──────── Data for this exercise

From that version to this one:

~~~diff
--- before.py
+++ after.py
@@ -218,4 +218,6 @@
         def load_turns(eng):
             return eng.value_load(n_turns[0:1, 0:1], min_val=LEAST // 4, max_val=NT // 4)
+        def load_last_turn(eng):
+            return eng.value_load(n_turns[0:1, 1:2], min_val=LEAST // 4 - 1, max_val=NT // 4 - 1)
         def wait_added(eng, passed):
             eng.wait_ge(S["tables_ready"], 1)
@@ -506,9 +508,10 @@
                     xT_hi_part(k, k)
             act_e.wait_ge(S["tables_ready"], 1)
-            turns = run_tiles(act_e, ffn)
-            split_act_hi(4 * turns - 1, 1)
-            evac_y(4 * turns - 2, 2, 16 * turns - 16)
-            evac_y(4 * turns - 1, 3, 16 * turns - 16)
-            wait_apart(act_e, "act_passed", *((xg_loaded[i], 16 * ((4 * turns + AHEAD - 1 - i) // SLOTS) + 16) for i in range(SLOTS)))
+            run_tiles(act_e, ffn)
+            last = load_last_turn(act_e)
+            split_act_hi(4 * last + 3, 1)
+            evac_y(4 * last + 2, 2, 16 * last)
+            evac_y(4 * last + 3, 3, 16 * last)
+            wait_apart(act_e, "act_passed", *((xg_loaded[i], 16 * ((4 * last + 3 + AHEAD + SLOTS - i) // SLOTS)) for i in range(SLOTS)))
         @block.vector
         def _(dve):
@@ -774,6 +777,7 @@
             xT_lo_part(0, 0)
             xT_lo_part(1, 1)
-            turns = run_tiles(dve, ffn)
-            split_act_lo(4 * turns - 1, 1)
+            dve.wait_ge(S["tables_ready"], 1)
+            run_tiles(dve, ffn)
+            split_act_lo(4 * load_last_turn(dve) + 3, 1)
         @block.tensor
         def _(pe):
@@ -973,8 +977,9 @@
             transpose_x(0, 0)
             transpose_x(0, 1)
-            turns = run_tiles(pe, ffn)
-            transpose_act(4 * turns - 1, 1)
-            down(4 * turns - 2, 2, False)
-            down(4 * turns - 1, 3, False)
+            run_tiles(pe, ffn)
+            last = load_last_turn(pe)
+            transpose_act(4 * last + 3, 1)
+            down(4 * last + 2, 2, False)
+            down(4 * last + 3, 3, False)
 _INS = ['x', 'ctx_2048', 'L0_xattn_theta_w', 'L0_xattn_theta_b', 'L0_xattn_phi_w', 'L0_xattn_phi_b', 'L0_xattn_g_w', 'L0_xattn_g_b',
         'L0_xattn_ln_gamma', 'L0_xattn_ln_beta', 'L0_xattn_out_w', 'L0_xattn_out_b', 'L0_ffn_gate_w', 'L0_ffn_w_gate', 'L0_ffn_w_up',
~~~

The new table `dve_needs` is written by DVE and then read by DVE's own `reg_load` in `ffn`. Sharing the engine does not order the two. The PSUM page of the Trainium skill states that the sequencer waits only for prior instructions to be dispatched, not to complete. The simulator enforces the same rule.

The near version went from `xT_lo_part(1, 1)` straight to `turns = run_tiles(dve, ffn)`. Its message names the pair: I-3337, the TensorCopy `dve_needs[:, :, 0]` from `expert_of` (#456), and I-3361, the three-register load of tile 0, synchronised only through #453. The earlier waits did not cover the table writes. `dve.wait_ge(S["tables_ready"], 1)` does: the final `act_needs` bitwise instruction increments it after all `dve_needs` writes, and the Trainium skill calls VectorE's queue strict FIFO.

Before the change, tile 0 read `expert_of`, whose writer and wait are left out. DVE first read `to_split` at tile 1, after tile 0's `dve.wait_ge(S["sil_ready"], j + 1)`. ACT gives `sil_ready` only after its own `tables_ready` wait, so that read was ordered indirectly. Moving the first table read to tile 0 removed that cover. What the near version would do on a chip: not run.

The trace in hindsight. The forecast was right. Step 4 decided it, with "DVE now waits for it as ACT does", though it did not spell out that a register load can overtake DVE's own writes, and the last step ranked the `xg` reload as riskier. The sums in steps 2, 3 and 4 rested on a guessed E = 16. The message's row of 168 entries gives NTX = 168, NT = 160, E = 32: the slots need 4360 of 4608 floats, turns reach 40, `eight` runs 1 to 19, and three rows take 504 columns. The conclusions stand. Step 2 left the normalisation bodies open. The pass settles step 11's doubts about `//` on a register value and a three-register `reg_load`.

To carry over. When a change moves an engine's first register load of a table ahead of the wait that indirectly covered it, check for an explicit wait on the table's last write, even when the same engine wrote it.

────────────────

Problem to work on =>
Please retype all of the material above, keeping it exact.

Task response =>
From that version to this one:

~~~diff
--- before.py
+++ after.py
@@ -218,4 +218,6 @@
         def load_turns(eng):
             return eng.value_load(n_turns[0:1, 0:1], min_val=LEAST // 4, max_val=NT // 4)
+        def load_last_turn(eng):
+            return eng.value_load(n_turns[0:1, 1:2], min_val=LEAST // 4 - 1, max_val=NT // 4 - 1)
         def wait_added(eng, passed):
             eng.wait_ge(S["tables_ready"], 1)
@@ -506,9 +508,10 @@
                     xT_hi_part(k, k)
             act_e.wait_ge(S["tables_ready"], 1)
-            turns = run_tiles(act_e, ffn)
-            split_act_hi(4 * turns - 1, 1)
-            evac_y(4 * turns - 2, 2, 16 * turns - 16)
-            evac_y(4 * turns - 1, 3, 16 * turns - 16)
-            wait_apart(act_e, "act_passed", *((xg_loaded[i], 16 * ((4 * turns + AHEAD - 1 - i) // SLOTS) + 16) for i in range(SLOTS)))
+            run_tiles(act_e, ffn)
+            last = load_last_turn(act_e)
+            split_act_hi(4 * last + 3, 1)
+            evac_y(4 * last + 2, 2, 16 * last)
+            evac_y(4 * last + 3, 3, 16 * last)
+            wait_apart(act_e, "act_passed", *((xg_loaded[i], 16 * ((4 * last + 3 + AHEAD + SLOTS - i) // SLOTS)) for i in range(SLOTS)))
         @block.vector
         def _(dve):
@@ -774,6 +777,7 @@
             xT_lo_part(0, 0)
             xT_lo_part(1, 1)
-            turns = run_tiles(dve, ffn)
-            split_act_lo(4 * turns - 1, 1)
+            dve.wait_ge(S["tables_ready"], 1)
+            run_tiles(dve, ffn)
+            split_act_lo(4 * load_last_turn(dve) + 3, 1)
         @block.tensor
         def _(pe):
@@ -973,8 +977,9 @@
             transpose_x(0, 0)
             transpose_x(0, 1)
-            turns = run_tiles(pe, ffn)
-            transpose_act(4 * turns - 1, 1)
-            down(4 * turns - 2, 2, False)
-            down(4 * turns - 1, 3, False)
+            run_tiles(pe, ffn)
+            last = load_last_turn(pe)
+            transpose_act(4 * last + 3, 1)
+            down(4 * last + 2, 2, False)
+            down(4 * last + 3, 3, False)
 _INS = ['x', 'ctx_2048', 'L0_xattn_theta_w', 'L0_xattn_theta_b', 'L0_xattn_phi_w', 'L0_xattn_phi_b', 'L0_xattn_g_w', 'L0_xattn_g_b',
         'L0_xattn_ln_gamma', 'L0_xattn_ln_beta', 'L0_xattn_out_w', 'L0_xattn_out_b', 'L0_ffn_gate_w', 'L0_ffn_w_gate', 'L0_ffn_w_up',
~~~

The new table `dve_needs` is written by DVE and then read by DVE's own `reg_load` in `ffn`. Sharing the engine does not order the two. The PSUM page of the Trainium skill states that the sequencer waits only for prior instructions to be dispatched, not to complete. The simulator enforces the same rule.

The near version went from `xT_lo_part(1, 1)` straight to `turns = run_tiles(dve, ffn)`. Its message names the pair: I-3337, the TensorCopy `dve_needs[:, :, 0]` from `expert_of` (#456), and I-3361, the three-register load of tile 0, synchronised only through #453. The earlier waits did not cover the table writes. `dve.wait_ge(S["tables_ready"], 1)` does: the final `act_needs` bitwise instruction increments it after all `dve_needs` writes, and the Trainium skill calls VectorE's queue strict FIFO.

Before the change, tile 0 read `expert_of`, whose writer and wait are left out. DVE first read `to_split` at tile 1, after tile 0's `dve.wait_ge(S["sil_ready"], j + 1)`. ACT gives `sil_ready` only after its own `tables_ready` wait, so that read was ordered indirectly. Moving the first table read to tile 0 removed that cover. What the near version would do on a chip: not run.

The trace in hindsight. The forecast was right. Step 4 decided it, with "DVE now waits for it as ACT does", though it did not spell out that a register load can overtake DVE's own writes, and the last step ranked the `xg` reload as riskier. The sums in steps 2, 3 and 4 rested on a guessed E = 16. The message's row of 168 entries gives NTX = 168, NT = 160, E = 32: the slots need 4360 of 4608 floats, turns reach 40, `eight` runs 1 to 19, and three rows take 504 columns. The conclusions stand. Step 2 left the normalisation bodies open. The pass settles step 11's doubts about `//` on a register value and a three-register `reg_load`.

To carry over. When a change moves an engine's first register load of a table ahead of the wait that indirectly covered it, check for an explicit wait on the table's last write, even when the same engine wrote it.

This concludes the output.